Colorado veterans of the famed World War II Tuskegee Airmen were honored for their service today as new signs for the "Tuskegee Airmen Memorial Highway" were displayed for the first time by Gov. Bill Ritter, Colorado Department of Transportation executive director Russell George and sponsors of the bill that designated the new memorial highway.
Surrounded by uniforms and memorabilia at the Blair-Caldwell African American Research Library, House Assistant Majority Leader Terrance Carroll, D-Denver, unveiled the signs that honor the civil rights pioneers who helped make the unit of African-American pilots and crew members legendary.
"We talk a lot about our World War II veterans. We talk a lot about our heroes. But I can't think of any truer heroes," Carroll said, according to an article in the Rocky Mountain News. "They fought for this country when this country wouldn't fight for them."

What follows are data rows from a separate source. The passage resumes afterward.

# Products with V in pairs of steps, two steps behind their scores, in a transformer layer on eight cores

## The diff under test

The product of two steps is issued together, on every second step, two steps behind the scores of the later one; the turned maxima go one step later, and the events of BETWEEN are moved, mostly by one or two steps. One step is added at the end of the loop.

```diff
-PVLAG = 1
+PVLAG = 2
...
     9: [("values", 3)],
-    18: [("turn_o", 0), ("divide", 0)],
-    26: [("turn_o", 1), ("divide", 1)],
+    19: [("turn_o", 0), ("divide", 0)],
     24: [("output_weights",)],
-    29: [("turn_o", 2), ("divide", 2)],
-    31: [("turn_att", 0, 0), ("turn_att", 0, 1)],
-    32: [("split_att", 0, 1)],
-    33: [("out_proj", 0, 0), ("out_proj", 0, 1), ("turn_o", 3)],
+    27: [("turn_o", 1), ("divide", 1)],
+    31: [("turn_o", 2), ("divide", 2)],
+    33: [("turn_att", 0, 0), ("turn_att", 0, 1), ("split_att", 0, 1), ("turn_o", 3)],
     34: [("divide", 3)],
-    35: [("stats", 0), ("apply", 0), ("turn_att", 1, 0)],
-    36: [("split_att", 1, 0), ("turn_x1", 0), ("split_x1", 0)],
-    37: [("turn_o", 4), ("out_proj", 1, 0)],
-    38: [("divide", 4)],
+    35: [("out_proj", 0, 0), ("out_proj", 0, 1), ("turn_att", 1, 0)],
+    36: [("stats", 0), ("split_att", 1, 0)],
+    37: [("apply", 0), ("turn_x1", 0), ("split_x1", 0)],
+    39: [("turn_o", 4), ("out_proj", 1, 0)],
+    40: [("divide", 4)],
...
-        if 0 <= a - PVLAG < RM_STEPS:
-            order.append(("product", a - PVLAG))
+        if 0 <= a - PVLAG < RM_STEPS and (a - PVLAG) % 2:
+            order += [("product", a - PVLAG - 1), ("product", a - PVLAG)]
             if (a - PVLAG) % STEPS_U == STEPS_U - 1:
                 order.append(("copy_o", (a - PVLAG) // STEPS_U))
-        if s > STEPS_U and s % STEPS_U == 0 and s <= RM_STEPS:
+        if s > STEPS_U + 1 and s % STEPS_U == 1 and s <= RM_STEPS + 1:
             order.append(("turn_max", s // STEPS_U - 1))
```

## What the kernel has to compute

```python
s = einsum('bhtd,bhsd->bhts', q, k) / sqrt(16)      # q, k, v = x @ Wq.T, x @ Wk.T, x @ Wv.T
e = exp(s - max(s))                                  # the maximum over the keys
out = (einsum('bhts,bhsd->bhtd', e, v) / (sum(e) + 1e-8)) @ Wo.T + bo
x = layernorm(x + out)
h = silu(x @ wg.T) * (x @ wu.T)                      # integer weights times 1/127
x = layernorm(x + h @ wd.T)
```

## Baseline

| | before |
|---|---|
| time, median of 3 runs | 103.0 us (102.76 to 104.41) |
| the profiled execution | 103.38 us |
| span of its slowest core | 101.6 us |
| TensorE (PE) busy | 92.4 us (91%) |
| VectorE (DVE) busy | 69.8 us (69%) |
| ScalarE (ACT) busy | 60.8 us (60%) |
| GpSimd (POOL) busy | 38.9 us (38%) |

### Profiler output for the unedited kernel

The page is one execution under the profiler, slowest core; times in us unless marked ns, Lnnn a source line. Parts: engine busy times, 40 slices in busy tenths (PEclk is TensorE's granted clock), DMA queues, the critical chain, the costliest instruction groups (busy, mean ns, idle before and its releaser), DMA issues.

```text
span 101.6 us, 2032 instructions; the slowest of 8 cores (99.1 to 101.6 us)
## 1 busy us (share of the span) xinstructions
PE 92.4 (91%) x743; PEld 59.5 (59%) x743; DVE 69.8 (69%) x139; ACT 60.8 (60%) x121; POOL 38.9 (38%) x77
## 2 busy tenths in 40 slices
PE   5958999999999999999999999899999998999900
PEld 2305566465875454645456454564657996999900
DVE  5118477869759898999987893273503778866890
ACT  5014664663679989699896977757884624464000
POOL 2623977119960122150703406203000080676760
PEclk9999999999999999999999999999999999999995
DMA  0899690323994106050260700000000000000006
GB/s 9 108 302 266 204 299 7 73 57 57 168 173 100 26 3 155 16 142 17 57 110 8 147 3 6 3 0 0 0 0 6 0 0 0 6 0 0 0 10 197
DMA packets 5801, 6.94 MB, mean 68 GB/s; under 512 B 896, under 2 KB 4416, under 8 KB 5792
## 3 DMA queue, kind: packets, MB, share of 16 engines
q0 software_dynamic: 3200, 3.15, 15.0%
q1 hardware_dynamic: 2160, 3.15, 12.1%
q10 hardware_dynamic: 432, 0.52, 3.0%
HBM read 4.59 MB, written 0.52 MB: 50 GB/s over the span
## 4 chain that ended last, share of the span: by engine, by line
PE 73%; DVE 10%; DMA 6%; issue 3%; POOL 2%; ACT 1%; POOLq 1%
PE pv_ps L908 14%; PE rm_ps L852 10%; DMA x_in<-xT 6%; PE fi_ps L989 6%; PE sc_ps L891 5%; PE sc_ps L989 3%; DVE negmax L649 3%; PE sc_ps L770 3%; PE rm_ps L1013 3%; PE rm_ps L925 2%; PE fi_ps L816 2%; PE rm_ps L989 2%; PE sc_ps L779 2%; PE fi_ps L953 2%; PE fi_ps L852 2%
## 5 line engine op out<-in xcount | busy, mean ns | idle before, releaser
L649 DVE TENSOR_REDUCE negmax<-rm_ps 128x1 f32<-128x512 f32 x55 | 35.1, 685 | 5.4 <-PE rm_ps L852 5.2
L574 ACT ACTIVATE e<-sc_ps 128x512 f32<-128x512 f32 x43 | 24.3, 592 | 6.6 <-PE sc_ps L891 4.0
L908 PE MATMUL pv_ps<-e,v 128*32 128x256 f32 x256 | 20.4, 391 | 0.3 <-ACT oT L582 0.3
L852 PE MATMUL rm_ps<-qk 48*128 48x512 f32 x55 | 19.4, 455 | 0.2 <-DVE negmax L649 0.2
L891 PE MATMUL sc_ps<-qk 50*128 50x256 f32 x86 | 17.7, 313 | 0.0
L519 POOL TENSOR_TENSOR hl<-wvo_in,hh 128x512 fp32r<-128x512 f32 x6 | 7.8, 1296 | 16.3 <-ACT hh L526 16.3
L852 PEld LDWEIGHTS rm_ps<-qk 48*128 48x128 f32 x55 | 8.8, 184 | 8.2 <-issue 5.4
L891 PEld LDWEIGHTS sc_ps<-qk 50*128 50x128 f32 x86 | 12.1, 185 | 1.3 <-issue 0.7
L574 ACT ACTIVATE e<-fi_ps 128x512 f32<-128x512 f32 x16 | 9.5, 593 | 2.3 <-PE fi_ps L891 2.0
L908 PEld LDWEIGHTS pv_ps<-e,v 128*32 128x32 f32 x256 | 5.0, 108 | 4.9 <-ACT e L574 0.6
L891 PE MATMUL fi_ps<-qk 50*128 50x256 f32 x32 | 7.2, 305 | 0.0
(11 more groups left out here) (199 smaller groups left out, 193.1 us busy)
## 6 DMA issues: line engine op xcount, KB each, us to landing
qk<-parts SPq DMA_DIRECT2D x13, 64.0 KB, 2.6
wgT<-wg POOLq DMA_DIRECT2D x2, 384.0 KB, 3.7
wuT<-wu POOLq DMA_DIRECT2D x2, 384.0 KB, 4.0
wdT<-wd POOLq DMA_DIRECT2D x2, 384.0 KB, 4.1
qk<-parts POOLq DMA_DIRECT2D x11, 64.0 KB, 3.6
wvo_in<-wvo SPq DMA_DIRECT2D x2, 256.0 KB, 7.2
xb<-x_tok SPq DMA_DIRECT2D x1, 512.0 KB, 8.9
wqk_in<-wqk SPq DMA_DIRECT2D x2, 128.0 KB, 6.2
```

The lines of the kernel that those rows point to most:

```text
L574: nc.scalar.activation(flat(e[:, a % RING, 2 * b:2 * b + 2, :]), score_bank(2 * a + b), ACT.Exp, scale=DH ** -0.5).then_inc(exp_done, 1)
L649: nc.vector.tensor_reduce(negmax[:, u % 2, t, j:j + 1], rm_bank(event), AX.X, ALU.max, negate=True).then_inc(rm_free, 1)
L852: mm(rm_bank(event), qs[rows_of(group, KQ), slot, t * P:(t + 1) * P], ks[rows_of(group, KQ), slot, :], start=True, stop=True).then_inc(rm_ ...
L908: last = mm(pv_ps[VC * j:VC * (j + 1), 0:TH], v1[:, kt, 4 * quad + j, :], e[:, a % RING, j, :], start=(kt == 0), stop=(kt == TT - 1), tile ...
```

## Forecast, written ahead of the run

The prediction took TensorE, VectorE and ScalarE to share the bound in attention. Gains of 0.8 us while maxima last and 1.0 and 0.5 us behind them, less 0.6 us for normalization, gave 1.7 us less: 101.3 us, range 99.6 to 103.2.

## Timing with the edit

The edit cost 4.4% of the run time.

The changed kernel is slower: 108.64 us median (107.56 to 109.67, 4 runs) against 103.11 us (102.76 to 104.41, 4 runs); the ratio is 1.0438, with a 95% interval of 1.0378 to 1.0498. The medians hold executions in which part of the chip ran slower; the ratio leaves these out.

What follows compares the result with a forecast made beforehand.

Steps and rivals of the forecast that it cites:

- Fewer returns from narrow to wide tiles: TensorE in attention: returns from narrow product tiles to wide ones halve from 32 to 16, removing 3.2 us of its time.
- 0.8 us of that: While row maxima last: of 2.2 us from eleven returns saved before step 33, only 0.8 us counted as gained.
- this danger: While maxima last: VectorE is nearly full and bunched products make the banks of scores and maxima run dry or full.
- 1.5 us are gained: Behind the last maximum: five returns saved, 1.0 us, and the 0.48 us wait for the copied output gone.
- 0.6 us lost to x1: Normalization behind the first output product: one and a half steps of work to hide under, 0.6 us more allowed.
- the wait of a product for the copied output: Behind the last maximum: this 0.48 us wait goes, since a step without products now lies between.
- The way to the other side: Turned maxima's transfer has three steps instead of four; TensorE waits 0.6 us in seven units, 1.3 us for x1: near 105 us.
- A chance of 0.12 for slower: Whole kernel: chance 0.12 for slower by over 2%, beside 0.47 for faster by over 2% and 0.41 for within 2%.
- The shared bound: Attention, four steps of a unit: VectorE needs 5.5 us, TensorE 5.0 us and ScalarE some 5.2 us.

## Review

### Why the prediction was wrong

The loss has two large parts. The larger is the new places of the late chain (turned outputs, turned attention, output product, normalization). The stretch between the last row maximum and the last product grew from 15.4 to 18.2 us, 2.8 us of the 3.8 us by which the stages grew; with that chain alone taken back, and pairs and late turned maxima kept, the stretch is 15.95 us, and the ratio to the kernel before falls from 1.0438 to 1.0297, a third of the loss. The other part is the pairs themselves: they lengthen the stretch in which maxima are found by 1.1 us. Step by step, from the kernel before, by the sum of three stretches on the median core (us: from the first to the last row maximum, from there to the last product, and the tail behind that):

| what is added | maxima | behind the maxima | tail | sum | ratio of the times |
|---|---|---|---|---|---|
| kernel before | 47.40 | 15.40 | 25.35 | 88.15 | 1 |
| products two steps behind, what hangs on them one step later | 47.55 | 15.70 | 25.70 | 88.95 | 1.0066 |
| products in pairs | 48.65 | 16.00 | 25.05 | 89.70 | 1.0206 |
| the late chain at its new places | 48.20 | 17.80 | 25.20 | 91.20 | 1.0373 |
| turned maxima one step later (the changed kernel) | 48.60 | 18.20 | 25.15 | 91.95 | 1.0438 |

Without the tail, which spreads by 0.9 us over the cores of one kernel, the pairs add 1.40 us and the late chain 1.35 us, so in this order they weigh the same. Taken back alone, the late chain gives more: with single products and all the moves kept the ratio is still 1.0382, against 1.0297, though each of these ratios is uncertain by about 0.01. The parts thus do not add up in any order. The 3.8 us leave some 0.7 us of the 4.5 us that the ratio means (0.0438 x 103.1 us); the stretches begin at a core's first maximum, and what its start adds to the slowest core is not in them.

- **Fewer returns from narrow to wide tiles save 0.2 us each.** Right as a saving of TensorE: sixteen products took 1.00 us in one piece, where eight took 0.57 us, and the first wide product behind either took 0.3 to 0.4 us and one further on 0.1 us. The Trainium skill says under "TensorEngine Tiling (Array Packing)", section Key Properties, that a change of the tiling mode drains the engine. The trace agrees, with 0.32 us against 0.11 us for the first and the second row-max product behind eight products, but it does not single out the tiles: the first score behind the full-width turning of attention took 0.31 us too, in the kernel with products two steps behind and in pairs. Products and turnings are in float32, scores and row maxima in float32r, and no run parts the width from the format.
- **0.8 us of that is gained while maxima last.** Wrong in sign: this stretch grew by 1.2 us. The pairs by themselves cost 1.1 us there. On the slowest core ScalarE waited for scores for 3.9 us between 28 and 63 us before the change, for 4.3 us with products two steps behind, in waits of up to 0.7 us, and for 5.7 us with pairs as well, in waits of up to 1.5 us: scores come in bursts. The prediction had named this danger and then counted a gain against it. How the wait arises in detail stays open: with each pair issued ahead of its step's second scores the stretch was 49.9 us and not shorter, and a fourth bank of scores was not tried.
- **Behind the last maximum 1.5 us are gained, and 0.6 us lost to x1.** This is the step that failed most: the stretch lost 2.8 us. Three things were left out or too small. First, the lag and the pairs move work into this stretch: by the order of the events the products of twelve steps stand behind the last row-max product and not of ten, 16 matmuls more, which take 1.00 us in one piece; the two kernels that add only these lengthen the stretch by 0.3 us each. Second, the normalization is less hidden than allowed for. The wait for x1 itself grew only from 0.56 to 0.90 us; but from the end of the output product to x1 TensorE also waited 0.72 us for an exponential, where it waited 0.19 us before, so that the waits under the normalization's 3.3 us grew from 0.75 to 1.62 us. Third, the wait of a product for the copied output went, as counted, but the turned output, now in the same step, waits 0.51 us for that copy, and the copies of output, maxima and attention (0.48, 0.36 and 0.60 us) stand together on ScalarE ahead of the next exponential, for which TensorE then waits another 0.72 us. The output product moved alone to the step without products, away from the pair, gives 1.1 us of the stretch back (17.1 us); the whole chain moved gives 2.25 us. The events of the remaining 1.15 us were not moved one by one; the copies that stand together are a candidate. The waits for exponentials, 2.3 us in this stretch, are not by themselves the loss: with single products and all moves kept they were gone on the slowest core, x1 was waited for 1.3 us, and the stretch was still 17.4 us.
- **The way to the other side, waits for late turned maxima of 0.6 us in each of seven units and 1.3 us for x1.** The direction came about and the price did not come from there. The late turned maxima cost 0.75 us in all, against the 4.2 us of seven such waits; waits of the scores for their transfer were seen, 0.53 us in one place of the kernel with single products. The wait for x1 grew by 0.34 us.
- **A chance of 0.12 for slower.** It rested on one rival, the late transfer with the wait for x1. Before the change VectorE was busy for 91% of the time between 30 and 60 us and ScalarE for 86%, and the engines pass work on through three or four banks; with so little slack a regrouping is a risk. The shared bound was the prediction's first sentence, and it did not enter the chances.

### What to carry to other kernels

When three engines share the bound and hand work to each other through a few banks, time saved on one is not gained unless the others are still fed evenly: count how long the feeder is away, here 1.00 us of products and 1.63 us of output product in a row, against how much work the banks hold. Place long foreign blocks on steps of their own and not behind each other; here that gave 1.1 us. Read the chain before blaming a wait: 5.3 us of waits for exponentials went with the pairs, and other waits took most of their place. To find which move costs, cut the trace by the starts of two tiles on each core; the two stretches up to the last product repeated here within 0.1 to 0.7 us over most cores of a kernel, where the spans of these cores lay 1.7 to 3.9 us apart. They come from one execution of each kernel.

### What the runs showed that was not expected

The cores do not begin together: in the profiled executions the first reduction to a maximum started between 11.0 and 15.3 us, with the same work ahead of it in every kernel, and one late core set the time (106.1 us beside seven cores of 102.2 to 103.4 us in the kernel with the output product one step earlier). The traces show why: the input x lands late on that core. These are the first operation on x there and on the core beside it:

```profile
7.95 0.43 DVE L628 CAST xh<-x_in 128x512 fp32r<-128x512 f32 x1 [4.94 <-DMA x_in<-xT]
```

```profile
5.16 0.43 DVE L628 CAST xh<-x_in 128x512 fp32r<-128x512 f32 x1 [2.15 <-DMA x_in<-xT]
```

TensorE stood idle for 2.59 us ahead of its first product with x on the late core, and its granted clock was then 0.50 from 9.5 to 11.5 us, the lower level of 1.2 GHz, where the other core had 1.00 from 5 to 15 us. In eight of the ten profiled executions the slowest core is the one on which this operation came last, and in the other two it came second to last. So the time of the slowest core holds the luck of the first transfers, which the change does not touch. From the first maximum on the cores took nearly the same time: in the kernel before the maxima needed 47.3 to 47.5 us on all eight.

From 1941 through 1946, over 990 African-American pilots earned their wings at Alabama's Tuskegee Army Air Field, receiving commissions and pilot wings. Black navigators, bombardiers and gunnery crews were trained elsewhere in the country. Four hundred fifty of the pilots served in North Africa, Sicily and Italy.
Colorado becomes the second state in the union to honor its Tuskegee Airmen veterans with a highway memorial.
The Tuskegee Airmen Memorial Highway is designated along I-70 between Brighton Boulevard and Tower Road.
Carroll was the house sponsor of the resolution designating the Tuskegee Airmen Memorial Highway.